Sunday, March 22, 2009 | 2 a.m.
The federal economic stimulus will send Nevada about $37 million to weatherize buildings and homes and another $28 million to train workers for green jobs, Senate Majority Leader Steven Horsford said Friday.
The Senate Energy, Infrastructure and Transportation Committee unanimously voted to move forward with Horsford’s bill, SB152, which would set guidelines for how to spend federal economic stimulus money meant to create “green jobs.”
Horsford said Nevada could get training for at least 3,200 unemployed or underemployed workers, and provide money to weatherize low-income housing, schools and public buildings.
Sen. Randolph Townsend, R-Reno, worried that requirements of the American Recovery and Relief Act would force the hourly wages for weatherization workers to be prohibitively high for home projects. He said wages could be two or three times what the state programs currently pay.
Horsford said he did not think Townsend’s estimates were accurate.
Like Speaker Barbara Buckley, Horsford supports Gov. Jim Gibbons’ early application for a waiver from the requirement to restore many of the cuts in higher education.
“It would allow us flexibility to fund essential services in state government,” Horsford said. He added that he did not think the waiver would be granted before Nevada’s budget has to be completed.
While Gibbons, Buckley and Horsford support the waiver, higher education advocates have said it would mean many of the deep cuts Gibbons proposed would not be restored.
Horsford called that perception by higher education “unfortunate.”
Senate Majority Leader Harry Reid’s office sent a clear message Thursday, saying Reid does not support Gibbons’ request for a waiver.
With Lake Mead at its lowest recorded level and the Southwest facing continued drought, Southern Nevada Water Authority officials say they are going to spend hundreds of millions of dollars to keep water flowing to Las Vegas.

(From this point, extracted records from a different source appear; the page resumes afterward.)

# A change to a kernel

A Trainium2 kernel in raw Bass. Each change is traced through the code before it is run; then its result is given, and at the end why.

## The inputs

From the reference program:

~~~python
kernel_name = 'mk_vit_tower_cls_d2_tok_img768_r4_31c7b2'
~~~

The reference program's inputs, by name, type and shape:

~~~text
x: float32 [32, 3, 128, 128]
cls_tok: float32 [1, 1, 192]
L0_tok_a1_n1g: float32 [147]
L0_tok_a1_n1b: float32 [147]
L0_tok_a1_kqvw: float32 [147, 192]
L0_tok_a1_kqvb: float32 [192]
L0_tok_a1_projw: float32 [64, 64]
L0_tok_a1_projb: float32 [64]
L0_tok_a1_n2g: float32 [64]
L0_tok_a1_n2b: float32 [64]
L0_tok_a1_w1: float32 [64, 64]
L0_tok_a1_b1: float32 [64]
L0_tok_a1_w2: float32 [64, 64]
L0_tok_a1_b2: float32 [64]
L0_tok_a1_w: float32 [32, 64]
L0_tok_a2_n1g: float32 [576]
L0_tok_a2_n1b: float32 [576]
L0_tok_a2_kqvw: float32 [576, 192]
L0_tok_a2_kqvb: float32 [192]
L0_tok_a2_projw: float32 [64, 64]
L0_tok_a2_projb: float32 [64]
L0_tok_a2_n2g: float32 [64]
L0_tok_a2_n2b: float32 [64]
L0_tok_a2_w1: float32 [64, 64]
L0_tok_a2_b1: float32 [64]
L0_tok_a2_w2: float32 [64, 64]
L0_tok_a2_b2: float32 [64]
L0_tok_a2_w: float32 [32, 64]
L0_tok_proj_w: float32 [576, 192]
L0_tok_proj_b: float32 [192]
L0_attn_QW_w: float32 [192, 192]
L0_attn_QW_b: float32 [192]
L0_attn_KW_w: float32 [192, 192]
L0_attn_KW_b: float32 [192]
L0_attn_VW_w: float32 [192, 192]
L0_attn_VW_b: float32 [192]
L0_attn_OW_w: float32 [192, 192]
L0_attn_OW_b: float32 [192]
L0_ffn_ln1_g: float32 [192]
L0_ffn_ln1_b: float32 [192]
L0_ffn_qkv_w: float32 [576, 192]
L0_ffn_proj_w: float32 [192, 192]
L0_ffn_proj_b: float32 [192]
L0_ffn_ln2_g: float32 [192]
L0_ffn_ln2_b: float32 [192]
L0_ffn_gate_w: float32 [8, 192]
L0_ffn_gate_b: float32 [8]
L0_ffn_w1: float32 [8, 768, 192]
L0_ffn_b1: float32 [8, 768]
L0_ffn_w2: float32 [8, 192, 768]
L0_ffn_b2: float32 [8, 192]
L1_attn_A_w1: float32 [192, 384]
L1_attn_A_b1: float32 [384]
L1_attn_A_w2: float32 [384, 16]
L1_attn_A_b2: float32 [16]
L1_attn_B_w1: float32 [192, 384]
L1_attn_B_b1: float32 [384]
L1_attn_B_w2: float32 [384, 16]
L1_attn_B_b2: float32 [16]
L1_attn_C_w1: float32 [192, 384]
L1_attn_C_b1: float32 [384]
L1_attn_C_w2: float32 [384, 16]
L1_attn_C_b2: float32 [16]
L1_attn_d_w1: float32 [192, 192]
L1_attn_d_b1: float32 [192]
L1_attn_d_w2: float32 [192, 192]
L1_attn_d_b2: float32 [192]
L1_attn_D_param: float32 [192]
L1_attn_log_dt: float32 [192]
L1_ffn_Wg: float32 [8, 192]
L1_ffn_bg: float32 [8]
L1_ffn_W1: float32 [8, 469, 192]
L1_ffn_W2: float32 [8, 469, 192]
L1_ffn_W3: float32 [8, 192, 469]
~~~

Officials told state lawmakers the authority will spend $817 million to drill a deeper hole to draw water from Lake Mead.
The authority is looking for water from other sources, including in eastern and central Nevada and Mexico, and at desalination. The authority also has spent $350 million to bank 1.2 million acre-feet of water underground in Arizona for emergencies.
Pat Mulroy, general manager of the water authority, and two deputies, Kay Brothers and Richard Wimmer, appeared before the Senate Committee on Natural Resources last week.
Despite the problem of finding enough water for Las Vegas, lawmakers had questions about the quality of the existing water.
“I talk to some people in different parts of the valley and some individuals think the water tastes horrible,” said Sen. David Parks, D-Las Vegas, the committee’s chairman.
The water is “very alkaline, a lot of calcium and magnesium in it,” Brothers said. “Chlorine is there for your health and safety. Personally I can’t taste it, but a lot of people don’t like the chlorine taste. If you leave it out on your counter and let the chlorine go off and then refrigerate it, it tastes as good as bottled water.”
When he dines out, Sen. Bob Coffin, D-Las Vegas, said he orders “Lake Mead water with a lemon” to soften the taste.
Customers don’t want to spend additional money to build a treatment plant to purify the water further when most of the water is used outside, Mulroy said.
Mulroy and Brothers praised the conservation efforts of Clark County residents. Annual water consumption dropped almost 21 billion gallons from 2002 to 2008 despite an increase of 400,000 in population. Gallons used per person per day have fallen from 347 in 1990 to 249 in 2008. The authority has set a goal of 199 gallons by 2035.